A otto mesi dalla cancellazione del divieto di fecondazione eterologa da parte della Corte Costituzionale, per le tante coppie italiane in lista, l’unica reale possibilità di avere un bambino con ovuli o spermatozoi di un donatore esterno è ancora riposta all’estero. Nel nostro Paese mancano infatti le donazioni di ovociti e si sta registrando un vero ‘boom’ di richieste di gameti esteri, tanto che la gran parte dei centri di fecondazione assistita sta stringendo contratti di collaborazione scientifica con varie banche di gameti europee, in particolare di Spagna, Grecia e Danimarca.

“Proprio in questi giorni – spiega Elisabetta Coccia, presidente di Cecos Italia (l’associazione che raggruppa i maggiori Centri italiani privati e convenzionati di fecondazione assistita) – stanno partendo i primi contratti. I centri Cecos si stanno muovendo in questa direzione ed anche il Policlinico Careggi di Firenze, uno dei pochi centri pubblici dove è partita l’eterologa, ha appena chiuso accordi con quattro banche di gameti europee”. Il punto, precisa Coccia, “è che la donazione di ovociti da parte di donne che fanno la fecondazione omologa, ovvero l’egg-sharing, non è sufficiente e pone anche dei problemi per l’età elevata delle donatrici italiane”, mentre nei centri esteri è tra i 20 e 35 anni. E più è giovane la donna, migliore sarà la qualità dei suoi ovociti e le probabilità di successo di una fecondazione. In Italia al momento non si hanno donazioni volontarie: all’ospedale Careggi, riferisce Coccia, “è stato attivato un numero ad hoc ma ad oggi ci hanno contattato solo uomini”.

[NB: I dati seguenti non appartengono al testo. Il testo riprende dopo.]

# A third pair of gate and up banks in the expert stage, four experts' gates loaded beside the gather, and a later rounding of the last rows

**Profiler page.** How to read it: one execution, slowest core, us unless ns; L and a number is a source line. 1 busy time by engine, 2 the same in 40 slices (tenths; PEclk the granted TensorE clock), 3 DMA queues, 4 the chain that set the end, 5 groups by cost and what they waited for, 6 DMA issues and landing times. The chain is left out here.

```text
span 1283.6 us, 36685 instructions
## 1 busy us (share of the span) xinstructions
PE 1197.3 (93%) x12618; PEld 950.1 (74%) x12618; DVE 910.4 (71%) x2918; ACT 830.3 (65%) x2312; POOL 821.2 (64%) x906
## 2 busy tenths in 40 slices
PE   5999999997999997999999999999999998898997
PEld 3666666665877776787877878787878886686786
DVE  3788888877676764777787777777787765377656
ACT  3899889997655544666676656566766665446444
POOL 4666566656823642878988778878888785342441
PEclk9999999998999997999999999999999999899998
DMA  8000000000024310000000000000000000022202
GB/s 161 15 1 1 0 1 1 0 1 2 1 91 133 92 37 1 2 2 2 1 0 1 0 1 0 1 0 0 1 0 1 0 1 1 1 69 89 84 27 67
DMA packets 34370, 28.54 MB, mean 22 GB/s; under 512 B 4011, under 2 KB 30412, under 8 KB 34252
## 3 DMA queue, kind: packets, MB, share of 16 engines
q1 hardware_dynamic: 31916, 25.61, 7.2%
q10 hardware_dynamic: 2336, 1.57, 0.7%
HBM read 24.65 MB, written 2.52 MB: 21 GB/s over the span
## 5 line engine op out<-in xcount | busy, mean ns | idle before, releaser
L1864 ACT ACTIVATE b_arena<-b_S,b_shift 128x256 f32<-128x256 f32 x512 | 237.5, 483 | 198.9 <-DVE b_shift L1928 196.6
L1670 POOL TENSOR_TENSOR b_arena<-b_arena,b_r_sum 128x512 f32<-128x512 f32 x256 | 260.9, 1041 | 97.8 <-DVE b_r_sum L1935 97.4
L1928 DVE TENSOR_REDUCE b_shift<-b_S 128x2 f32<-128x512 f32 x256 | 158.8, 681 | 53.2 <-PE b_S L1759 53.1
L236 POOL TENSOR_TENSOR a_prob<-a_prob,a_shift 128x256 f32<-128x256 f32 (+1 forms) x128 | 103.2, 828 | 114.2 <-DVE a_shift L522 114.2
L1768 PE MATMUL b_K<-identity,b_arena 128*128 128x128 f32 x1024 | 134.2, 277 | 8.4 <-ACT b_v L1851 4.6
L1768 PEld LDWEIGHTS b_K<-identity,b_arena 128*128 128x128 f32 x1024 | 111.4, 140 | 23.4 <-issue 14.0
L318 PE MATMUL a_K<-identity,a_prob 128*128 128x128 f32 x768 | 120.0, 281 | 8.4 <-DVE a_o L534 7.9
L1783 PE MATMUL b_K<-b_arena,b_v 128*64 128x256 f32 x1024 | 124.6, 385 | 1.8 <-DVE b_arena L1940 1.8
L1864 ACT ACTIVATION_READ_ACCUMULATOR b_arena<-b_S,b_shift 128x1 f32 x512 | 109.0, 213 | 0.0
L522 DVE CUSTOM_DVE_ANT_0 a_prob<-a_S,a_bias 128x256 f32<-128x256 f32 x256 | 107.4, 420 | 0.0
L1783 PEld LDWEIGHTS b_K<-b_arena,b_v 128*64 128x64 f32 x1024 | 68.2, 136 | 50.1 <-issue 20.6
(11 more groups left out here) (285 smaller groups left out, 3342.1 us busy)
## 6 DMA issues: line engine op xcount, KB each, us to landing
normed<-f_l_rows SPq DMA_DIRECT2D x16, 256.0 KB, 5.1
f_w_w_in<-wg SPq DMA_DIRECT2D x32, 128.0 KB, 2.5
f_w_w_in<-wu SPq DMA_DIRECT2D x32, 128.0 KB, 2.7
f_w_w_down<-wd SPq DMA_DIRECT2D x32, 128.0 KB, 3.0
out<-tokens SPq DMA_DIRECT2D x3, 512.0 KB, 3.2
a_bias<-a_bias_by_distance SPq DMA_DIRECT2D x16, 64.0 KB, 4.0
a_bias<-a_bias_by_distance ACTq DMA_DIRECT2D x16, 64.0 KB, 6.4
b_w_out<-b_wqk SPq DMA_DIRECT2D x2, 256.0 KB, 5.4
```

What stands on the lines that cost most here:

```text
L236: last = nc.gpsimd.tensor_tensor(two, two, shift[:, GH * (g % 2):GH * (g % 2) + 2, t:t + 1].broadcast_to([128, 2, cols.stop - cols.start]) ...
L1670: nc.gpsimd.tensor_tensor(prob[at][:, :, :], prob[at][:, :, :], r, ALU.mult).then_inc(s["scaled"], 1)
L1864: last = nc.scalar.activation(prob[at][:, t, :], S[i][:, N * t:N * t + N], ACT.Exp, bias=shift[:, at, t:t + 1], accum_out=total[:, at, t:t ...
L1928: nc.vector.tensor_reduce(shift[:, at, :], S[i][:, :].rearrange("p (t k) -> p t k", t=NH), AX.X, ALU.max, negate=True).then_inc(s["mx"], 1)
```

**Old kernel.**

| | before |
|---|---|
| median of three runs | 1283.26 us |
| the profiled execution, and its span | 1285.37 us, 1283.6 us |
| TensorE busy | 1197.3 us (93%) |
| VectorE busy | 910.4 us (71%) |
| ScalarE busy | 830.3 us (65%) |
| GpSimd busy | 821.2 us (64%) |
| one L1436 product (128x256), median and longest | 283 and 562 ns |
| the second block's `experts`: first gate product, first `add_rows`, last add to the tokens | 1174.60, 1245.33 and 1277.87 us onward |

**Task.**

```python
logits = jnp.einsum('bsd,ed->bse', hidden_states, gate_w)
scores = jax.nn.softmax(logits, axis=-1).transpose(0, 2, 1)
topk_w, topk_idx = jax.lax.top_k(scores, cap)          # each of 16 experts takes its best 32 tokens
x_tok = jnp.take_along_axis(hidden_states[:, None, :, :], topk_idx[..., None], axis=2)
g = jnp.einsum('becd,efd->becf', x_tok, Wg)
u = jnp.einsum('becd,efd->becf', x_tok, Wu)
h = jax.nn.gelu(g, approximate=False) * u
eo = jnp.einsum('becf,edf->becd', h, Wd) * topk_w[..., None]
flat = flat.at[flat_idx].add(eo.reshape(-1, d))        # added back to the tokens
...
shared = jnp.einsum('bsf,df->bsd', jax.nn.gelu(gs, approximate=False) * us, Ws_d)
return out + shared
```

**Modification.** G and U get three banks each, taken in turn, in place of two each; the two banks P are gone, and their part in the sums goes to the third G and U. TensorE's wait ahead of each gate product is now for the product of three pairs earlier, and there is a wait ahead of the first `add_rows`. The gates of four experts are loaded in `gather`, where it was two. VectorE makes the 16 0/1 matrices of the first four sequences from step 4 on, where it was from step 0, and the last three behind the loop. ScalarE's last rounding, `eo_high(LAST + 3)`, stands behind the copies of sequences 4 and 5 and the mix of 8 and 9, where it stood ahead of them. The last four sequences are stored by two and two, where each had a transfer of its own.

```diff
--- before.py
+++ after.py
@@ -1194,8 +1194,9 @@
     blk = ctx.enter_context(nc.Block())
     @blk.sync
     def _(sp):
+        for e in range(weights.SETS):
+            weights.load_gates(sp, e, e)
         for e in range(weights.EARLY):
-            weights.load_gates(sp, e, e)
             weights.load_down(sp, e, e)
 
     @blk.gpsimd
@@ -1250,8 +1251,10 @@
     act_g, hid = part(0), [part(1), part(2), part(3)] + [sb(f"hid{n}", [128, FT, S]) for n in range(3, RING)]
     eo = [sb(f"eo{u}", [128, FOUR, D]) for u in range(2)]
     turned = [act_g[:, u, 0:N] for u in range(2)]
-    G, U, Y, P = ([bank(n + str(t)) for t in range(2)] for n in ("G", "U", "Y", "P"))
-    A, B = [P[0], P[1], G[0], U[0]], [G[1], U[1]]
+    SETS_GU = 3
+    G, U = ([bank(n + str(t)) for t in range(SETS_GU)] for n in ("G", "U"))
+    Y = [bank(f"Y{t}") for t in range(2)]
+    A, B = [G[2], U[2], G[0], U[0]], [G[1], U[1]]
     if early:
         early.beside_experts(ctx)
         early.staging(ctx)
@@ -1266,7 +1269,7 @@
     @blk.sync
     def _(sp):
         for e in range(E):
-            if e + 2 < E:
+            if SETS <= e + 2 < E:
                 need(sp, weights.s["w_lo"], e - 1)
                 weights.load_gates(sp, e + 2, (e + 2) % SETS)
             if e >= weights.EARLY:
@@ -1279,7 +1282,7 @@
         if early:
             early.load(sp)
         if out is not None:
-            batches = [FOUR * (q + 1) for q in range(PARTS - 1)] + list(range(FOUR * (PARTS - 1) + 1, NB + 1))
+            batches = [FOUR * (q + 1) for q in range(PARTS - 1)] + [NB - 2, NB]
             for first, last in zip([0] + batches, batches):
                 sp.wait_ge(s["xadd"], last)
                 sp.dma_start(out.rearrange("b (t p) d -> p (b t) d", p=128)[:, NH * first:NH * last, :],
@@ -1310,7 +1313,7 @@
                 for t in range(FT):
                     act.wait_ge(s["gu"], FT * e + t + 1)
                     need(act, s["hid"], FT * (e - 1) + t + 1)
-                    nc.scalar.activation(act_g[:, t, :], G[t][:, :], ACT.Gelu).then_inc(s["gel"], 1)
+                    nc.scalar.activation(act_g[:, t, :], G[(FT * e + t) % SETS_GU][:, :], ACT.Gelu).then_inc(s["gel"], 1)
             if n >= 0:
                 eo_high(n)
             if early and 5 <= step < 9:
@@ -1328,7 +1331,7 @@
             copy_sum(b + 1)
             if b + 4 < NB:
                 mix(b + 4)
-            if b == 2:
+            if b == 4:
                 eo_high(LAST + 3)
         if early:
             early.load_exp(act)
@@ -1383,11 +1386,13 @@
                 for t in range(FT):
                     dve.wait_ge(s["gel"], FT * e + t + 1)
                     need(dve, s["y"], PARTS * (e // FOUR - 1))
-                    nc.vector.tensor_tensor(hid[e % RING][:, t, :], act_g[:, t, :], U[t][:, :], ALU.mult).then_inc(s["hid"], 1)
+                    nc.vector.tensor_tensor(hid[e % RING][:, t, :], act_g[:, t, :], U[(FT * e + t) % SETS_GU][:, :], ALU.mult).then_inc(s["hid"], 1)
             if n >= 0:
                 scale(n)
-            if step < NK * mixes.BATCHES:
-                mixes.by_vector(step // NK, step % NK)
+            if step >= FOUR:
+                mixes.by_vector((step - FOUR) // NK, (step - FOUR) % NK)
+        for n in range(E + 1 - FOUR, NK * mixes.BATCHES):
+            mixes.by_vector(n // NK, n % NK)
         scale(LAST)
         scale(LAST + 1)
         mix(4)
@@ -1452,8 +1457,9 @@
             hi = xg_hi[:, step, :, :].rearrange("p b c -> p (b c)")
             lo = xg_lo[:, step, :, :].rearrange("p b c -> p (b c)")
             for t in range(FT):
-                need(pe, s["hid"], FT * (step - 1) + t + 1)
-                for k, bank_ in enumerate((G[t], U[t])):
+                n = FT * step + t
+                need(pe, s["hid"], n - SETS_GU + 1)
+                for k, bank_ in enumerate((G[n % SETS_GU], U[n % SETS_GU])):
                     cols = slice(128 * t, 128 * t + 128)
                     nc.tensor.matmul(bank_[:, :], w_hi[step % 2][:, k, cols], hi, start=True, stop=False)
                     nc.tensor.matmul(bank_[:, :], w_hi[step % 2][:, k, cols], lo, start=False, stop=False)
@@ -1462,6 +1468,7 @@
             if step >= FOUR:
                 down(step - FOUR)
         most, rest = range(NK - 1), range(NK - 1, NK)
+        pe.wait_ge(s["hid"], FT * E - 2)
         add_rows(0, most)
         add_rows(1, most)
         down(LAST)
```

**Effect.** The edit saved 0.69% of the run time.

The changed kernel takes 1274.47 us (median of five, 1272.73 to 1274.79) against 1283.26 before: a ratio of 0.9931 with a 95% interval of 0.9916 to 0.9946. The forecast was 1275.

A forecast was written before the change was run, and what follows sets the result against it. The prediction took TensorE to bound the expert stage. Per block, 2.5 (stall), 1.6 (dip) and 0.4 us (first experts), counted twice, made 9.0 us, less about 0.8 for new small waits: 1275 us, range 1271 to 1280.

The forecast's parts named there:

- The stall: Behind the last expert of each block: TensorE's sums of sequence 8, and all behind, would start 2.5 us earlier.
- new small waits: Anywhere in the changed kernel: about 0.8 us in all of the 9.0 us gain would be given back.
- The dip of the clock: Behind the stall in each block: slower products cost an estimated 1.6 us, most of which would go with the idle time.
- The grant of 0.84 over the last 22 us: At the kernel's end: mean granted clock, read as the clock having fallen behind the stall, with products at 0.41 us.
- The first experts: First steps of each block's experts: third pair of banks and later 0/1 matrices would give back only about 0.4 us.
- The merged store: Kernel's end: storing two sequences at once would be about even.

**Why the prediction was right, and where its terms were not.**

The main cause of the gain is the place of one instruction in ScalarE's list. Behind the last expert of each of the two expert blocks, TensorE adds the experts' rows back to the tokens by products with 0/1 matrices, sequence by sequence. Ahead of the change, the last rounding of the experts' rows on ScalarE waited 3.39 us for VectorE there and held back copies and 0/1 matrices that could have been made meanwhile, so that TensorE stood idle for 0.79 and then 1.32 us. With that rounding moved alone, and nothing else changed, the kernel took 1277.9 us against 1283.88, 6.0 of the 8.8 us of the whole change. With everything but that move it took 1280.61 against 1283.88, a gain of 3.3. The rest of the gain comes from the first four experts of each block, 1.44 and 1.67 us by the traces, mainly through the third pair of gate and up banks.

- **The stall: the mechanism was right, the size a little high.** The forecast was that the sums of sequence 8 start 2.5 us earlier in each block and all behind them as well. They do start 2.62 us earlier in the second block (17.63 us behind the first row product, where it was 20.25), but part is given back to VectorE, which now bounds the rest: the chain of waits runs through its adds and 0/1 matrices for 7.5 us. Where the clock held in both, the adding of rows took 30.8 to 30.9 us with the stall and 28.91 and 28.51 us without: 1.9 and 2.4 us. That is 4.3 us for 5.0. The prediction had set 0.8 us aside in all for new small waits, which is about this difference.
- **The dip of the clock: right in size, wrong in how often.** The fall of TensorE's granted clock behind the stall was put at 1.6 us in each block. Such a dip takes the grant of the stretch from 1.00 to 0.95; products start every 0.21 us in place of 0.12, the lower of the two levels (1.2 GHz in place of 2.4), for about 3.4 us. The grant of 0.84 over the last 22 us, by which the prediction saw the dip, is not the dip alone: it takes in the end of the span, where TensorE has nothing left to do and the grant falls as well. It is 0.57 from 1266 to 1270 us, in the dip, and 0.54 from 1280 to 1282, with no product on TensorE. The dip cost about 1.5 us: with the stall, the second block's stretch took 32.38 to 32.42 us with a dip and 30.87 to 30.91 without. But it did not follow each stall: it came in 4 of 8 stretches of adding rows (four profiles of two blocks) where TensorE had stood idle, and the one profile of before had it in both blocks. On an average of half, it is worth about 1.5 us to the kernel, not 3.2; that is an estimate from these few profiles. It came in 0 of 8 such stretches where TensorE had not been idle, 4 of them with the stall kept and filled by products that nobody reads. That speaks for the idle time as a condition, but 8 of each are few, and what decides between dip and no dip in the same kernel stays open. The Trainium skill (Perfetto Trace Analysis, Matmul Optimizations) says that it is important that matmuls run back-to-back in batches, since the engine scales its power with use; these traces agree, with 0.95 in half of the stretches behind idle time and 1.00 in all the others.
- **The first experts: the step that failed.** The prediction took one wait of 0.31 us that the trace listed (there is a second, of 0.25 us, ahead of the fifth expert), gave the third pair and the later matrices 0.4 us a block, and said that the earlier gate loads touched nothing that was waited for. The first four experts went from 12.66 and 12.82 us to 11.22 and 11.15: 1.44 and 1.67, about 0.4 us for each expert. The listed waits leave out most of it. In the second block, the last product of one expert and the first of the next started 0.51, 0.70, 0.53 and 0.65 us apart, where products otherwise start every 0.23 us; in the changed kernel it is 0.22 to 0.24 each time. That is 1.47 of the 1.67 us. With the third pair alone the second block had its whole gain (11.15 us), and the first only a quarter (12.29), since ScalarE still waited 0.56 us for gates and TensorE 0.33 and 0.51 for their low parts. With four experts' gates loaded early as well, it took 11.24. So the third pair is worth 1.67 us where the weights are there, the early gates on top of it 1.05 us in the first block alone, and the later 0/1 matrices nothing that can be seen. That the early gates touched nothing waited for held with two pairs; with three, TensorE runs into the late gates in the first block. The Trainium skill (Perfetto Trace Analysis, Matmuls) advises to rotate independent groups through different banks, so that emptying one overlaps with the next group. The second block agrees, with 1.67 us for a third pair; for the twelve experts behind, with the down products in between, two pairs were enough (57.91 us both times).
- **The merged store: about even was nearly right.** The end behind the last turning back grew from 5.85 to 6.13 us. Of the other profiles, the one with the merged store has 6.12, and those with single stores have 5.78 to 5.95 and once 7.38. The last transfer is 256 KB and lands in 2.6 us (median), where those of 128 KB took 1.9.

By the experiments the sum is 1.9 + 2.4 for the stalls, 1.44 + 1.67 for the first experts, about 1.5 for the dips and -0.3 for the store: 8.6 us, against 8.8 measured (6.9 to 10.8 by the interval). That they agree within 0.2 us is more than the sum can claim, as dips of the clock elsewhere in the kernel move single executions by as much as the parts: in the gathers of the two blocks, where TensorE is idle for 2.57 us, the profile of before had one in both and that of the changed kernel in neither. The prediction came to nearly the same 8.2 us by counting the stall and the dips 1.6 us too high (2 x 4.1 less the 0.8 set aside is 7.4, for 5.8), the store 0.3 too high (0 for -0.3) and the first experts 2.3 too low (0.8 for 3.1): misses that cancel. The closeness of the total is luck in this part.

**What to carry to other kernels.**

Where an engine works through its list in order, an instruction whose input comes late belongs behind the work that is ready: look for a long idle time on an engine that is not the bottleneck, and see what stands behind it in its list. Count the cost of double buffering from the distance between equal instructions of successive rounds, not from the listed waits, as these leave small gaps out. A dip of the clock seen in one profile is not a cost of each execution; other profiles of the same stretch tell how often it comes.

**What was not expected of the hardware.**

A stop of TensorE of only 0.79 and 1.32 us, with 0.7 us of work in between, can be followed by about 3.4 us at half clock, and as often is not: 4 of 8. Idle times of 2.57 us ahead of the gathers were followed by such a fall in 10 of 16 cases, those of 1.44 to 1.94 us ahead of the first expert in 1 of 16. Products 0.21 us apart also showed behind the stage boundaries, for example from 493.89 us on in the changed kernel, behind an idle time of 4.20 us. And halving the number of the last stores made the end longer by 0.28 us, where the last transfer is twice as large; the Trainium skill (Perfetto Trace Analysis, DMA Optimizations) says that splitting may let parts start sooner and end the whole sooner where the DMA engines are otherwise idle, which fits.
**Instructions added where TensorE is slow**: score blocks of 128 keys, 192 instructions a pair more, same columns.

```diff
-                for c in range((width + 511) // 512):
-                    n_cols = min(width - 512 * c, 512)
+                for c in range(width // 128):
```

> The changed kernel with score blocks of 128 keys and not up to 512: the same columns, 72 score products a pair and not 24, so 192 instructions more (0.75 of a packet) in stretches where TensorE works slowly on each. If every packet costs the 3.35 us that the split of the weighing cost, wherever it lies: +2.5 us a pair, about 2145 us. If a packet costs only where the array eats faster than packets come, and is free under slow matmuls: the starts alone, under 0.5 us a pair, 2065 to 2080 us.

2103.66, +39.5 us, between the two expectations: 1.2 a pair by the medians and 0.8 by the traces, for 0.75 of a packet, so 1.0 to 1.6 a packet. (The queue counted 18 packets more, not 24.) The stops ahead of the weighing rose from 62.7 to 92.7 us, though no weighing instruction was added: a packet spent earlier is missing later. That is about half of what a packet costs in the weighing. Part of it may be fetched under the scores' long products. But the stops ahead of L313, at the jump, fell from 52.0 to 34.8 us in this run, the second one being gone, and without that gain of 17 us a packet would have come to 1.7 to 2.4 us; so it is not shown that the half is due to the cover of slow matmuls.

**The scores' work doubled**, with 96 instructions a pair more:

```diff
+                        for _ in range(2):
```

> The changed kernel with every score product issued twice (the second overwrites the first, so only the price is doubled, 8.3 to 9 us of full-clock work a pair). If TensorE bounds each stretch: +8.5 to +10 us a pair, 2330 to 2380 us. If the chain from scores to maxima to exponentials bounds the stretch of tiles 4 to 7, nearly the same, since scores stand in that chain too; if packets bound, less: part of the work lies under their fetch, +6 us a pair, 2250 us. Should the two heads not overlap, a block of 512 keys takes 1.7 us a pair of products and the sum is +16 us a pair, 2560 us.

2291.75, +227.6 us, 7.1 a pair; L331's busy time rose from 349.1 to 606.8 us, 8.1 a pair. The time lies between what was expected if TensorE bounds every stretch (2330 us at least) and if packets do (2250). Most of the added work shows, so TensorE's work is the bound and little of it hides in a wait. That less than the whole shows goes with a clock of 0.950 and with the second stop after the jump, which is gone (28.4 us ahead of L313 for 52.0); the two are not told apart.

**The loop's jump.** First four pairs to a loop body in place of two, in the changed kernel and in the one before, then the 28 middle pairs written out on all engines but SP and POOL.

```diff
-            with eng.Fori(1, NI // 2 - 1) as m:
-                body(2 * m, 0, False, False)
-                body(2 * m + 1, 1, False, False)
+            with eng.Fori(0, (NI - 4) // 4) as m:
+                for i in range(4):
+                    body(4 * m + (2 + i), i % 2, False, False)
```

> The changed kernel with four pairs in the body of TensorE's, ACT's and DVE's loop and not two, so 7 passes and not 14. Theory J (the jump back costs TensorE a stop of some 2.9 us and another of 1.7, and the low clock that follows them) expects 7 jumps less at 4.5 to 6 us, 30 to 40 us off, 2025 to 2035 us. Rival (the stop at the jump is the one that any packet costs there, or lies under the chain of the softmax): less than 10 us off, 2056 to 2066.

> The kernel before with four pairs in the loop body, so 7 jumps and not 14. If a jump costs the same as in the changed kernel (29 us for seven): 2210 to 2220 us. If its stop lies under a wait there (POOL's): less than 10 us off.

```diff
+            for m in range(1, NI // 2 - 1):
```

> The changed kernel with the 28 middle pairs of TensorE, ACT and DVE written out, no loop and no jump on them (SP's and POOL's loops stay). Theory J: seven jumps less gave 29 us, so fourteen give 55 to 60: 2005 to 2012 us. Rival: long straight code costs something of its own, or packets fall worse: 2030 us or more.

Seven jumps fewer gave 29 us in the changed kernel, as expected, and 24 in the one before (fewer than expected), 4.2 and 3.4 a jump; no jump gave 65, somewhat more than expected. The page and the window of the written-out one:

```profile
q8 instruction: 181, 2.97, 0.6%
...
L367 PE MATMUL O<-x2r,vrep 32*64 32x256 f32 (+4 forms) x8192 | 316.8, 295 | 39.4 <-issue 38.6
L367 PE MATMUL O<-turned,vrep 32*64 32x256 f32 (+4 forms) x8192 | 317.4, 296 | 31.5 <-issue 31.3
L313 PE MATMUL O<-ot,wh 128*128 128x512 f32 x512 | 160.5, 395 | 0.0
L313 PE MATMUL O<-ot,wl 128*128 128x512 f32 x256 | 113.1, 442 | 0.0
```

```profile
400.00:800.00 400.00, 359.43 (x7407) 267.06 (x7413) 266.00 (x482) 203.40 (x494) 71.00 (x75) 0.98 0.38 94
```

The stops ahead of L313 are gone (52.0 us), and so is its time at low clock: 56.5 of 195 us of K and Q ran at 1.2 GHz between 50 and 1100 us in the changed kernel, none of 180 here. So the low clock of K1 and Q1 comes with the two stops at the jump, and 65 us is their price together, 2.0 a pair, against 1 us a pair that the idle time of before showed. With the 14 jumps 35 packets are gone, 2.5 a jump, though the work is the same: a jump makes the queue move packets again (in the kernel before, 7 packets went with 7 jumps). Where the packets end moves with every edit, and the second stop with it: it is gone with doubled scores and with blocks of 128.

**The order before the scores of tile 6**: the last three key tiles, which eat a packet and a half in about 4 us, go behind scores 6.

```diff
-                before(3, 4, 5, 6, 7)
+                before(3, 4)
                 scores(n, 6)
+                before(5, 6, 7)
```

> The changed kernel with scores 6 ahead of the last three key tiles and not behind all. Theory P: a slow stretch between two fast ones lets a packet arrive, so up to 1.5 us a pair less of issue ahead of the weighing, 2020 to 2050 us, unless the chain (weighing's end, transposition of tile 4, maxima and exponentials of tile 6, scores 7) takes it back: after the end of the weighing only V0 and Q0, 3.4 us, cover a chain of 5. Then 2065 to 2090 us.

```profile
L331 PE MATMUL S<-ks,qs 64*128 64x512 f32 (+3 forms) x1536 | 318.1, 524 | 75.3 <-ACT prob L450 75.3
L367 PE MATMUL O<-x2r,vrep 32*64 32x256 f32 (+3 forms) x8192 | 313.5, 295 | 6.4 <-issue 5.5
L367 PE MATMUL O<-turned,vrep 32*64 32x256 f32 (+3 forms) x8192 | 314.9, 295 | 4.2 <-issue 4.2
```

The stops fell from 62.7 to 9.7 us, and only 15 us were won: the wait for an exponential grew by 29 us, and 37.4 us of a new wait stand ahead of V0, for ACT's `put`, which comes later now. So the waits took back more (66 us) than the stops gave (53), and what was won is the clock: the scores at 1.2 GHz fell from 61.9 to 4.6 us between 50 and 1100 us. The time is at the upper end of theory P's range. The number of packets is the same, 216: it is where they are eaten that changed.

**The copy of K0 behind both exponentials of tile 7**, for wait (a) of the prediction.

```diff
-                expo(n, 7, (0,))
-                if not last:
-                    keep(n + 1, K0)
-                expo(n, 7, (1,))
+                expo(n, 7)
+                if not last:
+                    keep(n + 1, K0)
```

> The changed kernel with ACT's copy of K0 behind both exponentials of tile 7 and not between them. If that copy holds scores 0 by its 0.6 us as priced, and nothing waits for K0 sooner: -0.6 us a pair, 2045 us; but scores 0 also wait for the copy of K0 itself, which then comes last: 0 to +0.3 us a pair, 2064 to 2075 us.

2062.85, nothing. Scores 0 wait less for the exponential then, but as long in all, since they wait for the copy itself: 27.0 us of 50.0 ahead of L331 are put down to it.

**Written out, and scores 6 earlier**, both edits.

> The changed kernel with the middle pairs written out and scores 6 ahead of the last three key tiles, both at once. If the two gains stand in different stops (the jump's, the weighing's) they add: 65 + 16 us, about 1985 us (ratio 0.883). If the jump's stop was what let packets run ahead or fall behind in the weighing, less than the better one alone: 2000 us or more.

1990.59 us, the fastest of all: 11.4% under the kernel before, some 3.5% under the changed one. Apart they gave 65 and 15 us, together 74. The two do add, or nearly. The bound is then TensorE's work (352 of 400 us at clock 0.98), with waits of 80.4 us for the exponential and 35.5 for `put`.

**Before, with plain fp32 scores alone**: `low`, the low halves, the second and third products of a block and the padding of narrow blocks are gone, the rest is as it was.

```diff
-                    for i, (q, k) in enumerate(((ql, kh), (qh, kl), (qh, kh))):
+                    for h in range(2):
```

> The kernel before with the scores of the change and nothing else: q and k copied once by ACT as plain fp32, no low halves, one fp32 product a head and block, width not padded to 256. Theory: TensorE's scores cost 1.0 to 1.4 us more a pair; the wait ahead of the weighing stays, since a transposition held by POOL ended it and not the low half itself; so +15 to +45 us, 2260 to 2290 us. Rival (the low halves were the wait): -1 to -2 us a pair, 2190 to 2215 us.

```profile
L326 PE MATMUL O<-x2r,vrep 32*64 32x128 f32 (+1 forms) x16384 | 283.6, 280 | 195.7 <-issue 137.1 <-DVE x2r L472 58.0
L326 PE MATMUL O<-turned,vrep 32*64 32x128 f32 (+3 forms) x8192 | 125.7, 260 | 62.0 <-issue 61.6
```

Ma perché non decolla la donazione di ovociti? Due le ragioni secondo gli operatori. La prima è che è un percorso molto impegnativo, in termini giorni spesi nel fare analisi e controlli, di farmaci da prendere, cui si aggiunge un intervento chirurgico in day hospital per il prelievo degli ovuli. “Finché non sarà previsto un rimborso o un premio di solidarietà per la donatrice – continua Coccia – così come avviene all’estero, non riusciremo mai ad avere donatrici italiane”. Ma deve trattarsi di un rimborso, non di un guadagno “altrimenti si rischia di mercificare la donna – aggiunge Laura Volpini, presidente dell’Associazione italiana per la donazione altruistica e gratuita di gameti (Aidagg) – Va tuttavia detto che la motivazione economica da sola non basta a spingere una donna a donare i suoi ovuli. Anche in Gran Bretagna, Spagna o altri Paesi, dove le donatrici ricevono un rimborso, la donazione arriva a coprire il 45 per cento della richiesta”.

Per questo bisogna pensare a delle modalità per incentivare la donazione altruistica e gratuita. “Una può essere una sorta di scambio solidaristico – ipotizza Volpini – dove se una coppia riceve degli spermatozoi per la fecondazione, il partner fertile può donare i suoi gameti (in questo caso gli ovociti) ad un’altra coppia bisognosa, e viceversa”. Oppure un altro meccanismo potrebbe essere simile a ciò che avviene per le donazioni del sangue, dove se ad esempio in una famiglia una “sorella ha problemi di fertilità e l’altra no, questa può contribuire donando in modo anonimo i suoi ovociti al centro di procreazione assistita, che a sua volta userà sulla sorella infertile altri ovociti in modo anonimo”. Secondo Elisabetta Coccia invece un modo potrebbe essere quello di “far pensare alle donne giovani di conservare i propri gameti per un possibile futuro, a spese del Servizio sanitario o del centro, donandone una parte per altre coppie. In questo modo si potrebbe creare una banca”.

Ma c’è poi un altro problema alla base della scarsità di donazioni: la mancanza di informazioni. “Dopo 10 anni di legge 40, in cui sono mancate le banche con i gameti disponibili per l’eterologa, è normale che ci sia da aspettare ancora un po’ prima che si costituiscano delle altre banche. Ma ora la mancanza di informazioni sta danneggiando. Per questo è fondamentale avviare una campagna ministeriale informativa – rileva Filomena Gallo, segretario dell’Associazione Luca Coscioni – sulla donazione di gameti, così come abbiamo chiesto tante volte al ministro, anche con uno spot. Tra l’altro l’Italia può contare su normative europee e interne che assicurano la tracciabilità dei gameti, ne vietano la commercializzazione e assicurano l’anonimato del donatore”.